🤖 AI Summary
This work addresses the challenge of achieving high-fidelity, general-purpose multi-skill execution on real humanoid robots, where motion diversity often compromises tracking accuracy and physical feasibility. To overcome this, the authors propose OmniXtreme, a framework that decouples general motion skill learning from physics-aware execution refinement. First, a high-capacity flow-matching strategy learns a diverse repertoire of motions; subsequently, an actuator-aware sim-to-real refinement stage enhances real-world deployability. This approach breaks the longstanding trade-off between fidelity and scalability, enabling, for the first time, stable execution of multiple extreme, high-difficulty maneuvers on a single real humanoid policy. The method demonstrates strong generalization and robustness by maintaining high tracking fidelity across a challenging motion dataset.
📝 Abstract
High-fidelity motion tracking serves as the ultimate litmus test for generalizable, human-level motor skills.
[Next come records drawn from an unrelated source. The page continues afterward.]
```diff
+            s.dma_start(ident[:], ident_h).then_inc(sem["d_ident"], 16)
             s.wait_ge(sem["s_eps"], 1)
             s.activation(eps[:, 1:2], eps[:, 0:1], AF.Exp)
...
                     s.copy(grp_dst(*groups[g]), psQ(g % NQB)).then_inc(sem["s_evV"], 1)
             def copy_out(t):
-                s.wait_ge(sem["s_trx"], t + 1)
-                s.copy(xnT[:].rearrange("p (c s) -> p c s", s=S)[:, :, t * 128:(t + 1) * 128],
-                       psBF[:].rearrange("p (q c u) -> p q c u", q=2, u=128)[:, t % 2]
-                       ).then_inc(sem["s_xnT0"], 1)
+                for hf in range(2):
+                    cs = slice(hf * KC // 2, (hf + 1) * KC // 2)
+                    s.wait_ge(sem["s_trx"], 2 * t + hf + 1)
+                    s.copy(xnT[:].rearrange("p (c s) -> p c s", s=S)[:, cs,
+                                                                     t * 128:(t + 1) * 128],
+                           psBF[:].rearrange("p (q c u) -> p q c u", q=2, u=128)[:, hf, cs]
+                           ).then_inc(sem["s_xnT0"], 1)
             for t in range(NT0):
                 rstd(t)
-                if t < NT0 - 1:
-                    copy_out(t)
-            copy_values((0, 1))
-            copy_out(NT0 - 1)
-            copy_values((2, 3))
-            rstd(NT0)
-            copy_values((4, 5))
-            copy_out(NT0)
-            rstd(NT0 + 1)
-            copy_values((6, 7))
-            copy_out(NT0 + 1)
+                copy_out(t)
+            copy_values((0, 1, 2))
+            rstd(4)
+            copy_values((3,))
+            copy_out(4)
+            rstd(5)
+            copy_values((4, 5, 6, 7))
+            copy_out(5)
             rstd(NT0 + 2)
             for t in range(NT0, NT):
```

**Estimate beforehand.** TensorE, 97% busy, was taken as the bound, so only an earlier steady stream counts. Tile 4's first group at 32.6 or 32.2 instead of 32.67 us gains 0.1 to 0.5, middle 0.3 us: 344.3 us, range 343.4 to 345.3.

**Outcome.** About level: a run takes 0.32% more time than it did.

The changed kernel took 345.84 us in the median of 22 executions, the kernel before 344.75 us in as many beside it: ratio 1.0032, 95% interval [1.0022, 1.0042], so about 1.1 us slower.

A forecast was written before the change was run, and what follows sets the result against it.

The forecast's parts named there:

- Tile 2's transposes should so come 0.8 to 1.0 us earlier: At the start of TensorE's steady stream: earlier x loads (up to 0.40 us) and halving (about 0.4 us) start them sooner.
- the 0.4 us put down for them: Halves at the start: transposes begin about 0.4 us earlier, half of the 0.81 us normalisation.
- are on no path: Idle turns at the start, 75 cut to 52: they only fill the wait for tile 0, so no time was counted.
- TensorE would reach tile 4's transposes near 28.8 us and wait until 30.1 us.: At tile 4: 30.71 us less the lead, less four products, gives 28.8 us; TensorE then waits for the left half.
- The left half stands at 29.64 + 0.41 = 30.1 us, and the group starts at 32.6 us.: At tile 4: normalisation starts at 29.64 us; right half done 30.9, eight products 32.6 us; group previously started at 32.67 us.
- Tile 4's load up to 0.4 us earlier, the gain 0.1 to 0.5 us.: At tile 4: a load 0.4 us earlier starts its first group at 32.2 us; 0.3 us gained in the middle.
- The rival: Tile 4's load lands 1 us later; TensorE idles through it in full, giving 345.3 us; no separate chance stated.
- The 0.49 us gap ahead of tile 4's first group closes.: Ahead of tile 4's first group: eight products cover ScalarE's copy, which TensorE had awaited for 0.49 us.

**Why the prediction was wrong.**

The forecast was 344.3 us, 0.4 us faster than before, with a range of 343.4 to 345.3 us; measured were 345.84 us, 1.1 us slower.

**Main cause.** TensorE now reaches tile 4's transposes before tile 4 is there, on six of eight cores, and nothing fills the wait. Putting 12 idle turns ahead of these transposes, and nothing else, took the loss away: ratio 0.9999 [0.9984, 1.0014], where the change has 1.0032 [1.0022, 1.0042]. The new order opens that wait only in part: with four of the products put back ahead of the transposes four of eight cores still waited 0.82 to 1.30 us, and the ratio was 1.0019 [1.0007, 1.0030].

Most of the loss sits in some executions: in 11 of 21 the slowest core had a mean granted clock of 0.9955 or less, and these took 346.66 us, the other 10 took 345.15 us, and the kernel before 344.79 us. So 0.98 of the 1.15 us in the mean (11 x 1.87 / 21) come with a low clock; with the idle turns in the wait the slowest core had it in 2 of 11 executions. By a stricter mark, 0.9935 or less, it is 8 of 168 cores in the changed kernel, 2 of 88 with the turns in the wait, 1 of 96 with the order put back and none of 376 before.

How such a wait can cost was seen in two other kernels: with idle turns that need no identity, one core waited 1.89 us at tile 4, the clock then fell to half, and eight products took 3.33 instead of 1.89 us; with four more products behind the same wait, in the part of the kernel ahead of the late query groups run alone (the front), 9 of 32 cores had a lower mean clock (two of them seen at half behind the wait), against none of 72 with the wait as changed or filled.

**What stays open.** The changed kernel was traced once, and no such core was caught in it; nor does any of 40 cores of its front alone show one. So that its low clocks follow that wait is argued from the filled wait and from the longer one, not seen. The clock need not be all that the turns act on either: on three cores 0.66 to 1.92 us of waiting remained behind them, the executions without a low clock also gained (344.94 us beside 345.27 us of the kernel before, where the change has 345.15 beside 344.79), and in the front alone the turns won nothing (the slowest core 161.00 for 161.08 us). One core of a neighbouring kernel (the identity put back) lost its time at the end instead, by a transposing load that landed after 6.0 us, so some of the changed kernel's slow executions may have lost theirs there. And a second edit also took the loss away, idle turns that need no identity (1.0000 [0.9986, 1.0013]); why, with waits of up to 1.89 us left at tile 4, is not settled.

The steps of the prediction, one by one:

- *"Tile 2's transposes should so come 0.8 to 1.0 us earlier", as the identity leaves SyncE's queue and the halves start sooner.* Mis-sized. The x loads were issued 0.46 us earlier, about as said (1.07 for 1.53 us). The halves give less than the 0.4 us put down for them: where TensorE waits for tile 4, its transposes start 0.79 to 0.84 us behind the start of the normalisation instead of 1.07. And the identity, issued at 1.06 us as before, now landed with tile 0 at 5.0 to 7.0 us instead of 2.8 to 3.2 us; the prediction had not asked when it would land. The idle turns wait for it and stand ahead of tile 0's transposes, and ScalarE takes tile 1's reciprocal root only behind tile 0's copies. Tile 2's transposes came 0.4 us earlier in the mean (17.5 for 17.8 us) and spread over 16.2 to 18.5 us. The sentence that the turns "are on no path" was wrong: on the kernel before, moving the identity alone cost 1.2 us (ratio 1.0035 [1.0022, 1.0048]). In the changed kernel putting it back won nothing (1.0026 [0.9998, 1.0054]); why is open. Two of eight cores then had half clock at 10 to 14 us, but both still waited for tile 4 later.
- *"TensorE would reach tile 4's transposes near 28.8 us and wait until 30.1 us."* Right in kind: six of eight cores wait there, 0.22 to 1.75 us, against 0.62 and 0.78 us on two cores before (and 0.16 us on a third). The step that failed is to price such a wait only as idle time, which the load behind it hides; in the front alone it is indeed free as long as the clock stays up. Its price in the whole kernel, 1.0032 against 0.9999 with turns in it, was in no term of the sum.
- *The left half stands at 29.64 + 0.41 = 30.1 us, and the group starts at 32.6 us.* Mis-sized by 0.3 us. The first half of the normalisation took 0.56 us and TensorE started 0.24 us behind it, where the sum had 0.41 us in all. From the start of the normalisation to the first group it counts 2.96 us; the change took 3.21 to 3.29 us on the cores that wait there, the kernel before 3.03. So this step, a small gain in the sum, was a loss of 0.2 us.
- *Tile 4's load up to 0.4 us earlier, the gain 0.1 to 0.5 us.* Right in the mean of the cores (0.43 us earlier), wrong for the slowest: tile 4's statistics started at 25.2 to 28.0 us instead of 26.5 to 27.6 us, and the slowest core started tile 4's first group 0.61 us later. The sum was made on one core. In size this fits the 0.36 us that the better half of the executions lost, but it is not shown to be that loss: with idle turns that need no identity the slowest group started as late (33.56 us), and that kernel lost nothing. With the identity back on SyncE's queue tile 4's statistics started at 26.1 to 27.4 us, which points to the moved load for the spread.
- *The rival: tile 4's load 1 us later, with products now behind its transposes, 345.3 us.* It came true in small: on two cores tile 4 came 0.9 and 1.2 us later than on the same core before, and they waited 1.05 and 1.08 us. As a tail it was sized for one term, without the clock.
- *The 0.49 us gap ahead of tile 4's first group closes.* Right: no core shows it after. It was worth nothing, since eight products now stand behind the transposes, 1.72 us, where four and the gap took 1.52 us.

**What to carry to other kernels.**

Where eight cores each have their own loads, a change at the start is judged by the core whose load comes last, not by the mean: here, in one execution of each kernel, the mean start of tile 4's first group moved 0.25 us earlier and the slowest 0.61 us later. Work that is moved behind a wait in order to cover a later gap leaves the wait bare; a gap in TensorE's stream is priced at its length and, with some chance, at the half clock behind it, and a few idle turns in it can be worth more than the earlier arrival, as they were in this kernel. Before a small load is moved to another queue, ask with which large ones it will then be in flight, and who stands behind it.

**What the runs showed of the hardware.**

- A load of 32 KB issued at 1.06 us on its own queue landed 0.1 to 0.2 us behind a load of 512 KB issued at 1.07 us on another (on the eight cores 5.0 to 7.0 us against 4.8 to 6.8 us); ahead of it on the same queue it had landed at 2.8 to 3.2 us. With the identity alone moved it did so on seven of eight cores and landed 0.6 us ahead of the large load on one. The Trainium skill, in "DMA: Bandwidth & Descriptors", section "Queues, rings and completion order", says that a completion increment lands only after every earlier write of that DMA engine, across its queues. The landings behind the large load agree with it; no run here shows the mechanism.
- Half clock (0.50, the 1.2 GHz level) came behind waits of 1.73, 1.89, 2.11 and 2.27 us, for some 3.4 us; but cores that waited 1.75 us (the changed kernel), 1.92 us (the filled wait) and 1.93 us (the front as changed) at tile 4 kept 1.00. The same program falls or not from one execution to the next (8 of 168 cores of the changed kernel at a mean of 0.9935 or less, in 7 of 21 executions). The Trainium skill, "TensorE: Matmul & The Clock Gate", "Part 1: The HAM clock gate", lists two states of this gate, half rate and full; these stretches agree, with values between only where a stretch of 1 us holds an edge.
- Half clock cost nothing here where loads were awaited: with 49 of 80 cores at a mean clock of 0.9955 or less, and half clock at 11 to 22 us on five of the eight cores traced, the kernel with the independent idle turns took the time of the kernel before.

However, current policies often hit a"generality barrier": as motion libraries scale in diversity, tracking fidelity inevitably collapses - especially for real-world deployment of high-dynamic motions. We identify this failure as the result of two compounding factors: the learning bottleneck in scaling multi-motion optimization and the physical executability constraints that arise in real-world actuation. To overcome these challenges, we introduce OmniXtreme, a scalable framework that decouples general motor skill learning from sim-to-real physical skill refinement. Our approach uses a flow-matching policy with high-capacity architectures to scale representation capacity without interference-intensive multi-motion RL optimization, followed by an actuation-aware refinement phase that ensures robust performance on physical hardware. Extensive experiments demonstrate that OmniXtreme maintains high-fidelity tracking across diverse, high-difficulty datasets. On real robots, the unified policy successfully executes multiple extreme motions, effectively breaking the long-standing fidelity-scalability trade-off in high-dynamic humanoid control.